_Brief_
Please quote only the lines that start at the one with "to 1360.37) |" and go on to the last line of the data, both ends kept.

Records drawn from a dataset
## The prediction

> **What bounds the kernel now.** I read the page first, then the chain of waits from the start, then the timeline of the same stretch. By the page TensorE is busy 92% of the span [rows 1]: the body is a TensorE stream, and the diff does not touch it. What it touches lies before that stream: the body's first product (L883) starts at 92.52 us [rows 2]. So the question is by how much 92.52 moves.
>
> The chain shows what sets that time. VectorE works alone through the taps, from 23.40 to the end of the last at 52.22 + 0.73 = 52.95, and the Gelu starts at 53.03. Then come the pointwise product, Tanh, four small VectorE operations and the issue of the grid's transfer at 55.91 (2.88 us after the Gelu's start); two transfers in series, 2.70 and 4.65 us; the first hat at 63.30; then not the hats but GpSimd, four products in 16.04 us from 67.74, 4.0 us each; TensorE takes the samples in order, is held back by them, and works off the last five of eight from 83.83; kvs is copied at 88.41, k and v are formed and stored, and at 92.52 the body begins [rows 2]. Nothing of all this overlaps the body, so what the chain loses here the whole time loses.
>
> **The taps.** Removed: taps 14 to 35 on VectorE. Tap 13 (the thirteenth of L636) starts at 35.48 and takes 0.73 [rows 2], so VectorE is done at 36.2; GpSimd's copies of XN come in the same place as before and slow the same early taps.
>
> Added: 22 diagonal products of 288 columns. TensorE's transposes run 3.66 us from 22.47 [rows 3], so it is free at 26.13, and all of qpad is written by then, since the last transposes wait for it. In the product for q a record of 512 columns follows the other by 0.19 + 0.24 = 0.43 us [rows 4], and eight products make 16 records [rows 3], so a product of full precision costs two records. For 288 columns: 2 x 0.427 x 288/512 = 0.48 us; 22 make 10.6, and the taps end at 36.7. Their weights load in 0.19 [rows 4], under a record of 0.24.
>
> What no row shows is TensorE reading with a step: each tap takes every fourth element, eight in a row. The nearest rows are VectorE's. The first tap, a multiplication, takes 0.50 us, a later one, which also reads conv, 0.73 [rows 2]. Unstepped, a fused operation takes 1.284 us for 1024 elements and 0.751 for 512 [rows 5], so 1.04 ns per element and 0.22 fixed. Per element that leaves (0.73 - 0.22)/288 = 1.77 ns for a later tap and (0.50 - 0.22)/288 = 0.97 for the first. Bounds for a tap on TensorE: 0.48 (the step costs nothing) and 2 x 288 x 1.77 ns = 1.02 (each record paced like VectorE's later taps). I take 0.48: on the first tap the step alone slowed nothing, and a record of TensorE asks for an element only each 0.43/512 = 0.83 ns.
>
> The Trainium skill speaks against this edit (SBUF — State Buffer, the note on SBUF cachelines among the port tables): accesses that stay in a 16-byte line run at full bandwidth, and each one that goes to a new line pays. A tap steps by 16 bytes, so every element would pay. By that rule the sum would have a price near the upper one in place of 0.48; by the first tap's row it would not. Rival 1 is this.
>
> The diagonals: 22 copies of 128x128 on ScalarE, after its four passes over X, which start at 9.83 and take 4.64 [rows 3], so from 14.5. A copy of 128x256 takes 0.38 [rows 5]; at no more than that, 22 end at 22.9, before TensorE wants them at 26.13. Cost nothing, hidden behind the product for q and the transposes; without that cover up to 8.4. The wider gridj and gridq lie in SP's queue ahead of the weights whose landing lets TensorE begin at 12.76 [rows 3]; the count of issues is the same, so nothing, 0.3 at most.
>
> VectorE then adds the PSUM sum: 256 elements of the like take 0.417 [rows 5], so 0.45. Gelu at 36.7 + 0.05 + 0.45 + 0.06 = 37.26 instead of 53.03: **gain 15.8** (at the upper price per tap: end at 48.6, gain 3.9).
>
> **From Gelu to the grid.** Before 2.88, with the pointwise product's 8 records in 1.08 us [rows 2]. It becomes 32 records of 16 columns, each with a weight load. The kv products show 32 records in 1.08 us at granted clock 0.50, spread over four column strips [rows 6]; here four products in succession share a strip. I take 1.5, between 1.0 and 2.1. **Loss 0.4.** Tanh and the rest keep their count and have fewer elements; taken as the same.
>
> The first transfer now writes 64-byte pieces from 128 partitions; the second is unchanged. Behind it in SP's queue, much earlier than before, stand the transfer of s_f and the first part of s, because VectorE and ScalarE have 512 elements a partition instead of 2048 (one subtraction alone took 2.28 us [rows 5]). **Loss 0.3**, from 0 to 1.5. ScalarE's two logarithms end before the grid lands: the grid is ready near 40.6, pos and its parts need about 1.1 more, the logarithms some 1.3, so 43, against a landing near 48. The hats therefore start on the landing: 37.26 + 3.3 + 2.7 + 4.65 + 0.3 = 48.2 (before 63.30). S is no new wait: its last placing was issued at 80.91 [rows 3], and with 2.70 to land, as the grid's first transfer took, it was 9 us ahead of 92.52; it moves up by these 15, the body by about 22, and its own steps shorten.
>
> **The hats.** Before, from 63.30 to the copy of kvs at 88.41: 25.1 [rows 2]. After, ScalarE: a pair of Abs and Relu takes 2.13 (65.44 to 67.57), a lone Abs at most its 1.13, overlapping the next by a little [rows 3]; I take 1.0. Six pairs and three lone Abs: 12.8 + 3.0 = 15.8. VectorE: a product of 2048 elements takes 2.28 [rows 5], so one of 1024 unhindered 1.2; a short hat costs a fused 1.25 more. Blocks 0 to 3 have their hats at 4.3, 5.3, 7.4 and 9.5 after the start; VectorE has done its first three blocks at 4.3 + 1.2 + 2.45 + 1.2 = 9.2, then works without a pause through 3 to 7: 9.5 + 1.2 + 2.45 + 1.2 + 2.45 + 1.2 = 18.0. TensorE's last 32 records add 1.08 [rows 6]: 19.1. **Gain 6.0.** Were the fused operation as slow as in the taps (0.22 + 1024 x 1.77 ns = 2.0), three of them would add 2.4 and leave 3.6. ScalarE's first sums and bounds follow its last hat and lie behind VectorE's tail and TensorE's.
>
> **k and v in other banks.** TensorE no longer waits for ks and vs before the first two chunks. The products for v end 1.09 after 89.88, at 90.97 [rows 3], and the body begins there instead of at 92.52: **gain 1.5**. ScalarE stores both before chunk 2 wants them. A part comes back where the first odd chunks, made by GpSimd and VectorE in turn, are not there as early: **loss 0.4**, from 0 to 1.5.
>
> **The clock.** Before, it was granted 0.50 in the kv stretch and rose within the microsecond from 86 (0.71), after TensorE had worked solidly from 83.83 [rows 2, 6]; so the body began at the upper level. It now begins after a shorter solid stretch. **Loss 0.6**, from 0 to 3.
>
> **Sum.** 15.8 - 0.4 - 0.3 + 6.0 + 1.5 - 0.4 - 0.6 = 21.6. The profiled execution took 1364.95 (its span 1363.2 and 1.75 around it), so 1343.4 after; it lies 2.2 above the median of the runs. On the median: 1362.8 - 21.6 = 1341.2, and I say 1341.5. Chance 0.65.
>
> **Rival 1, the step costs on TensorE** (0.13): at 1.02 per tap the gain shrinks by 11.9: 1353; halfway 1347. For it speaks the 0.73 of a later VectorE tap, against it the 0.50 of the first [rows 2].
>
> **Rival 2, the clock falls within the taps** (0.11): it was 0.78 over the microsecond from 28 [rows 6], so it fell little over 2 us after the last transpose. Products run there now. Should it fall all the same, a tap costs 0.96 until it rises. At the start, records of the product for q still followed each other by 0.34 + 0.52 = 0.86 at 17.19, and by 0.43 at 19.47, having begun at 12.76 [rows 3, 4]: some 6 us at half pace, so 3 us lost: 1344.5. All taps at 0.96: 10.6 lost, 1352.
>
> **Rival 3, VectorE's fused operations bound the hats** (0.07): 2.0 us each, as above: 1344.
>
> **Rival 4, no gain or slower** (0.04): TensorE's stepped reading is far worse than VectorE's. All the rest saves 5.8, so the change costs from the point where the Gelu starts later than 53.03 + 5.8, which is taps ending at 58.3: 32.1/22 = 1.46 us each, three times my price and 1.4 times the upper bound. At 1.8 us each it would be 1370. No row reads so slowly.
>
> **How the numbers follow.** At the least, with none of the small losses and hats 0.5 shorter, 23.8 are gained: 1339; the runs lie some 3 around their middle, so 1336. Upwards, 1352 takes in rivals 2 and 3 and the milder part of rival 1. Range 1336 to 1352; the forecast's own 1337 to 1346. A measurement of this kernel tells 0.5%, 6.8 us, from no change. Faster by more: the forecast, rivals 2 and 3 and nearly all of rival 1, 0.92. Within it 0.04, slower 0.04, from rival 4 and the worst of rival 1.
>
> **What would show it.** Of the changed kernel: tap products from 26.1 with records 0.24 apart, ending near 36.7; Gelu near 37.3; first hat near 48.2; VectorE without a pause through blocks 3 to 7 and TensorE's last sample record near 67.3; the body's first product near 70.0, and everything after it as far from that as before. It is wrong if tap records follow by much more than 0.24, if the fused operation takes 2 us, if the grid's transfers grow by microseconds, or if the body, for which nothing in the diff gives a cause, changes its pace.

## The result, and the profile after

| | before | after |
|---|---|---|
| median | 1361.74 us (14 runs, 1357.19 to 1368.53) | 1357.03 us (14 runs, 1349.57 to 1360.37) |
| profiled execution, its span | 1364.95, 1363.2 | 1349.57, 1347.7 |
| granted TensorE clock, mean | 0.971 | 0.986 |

_Your response_
| median | 1361.74 us (14 runs, 1357.19 to 1368.53) | 1357.03 us (14 runs, 1349.57 to 1360.37) |
| profiled execution, its span | 1364.95, 1363.2 | 1349.57, 1347.7 |
| granted TensorE clock, mean | 0.971 | 0.986 |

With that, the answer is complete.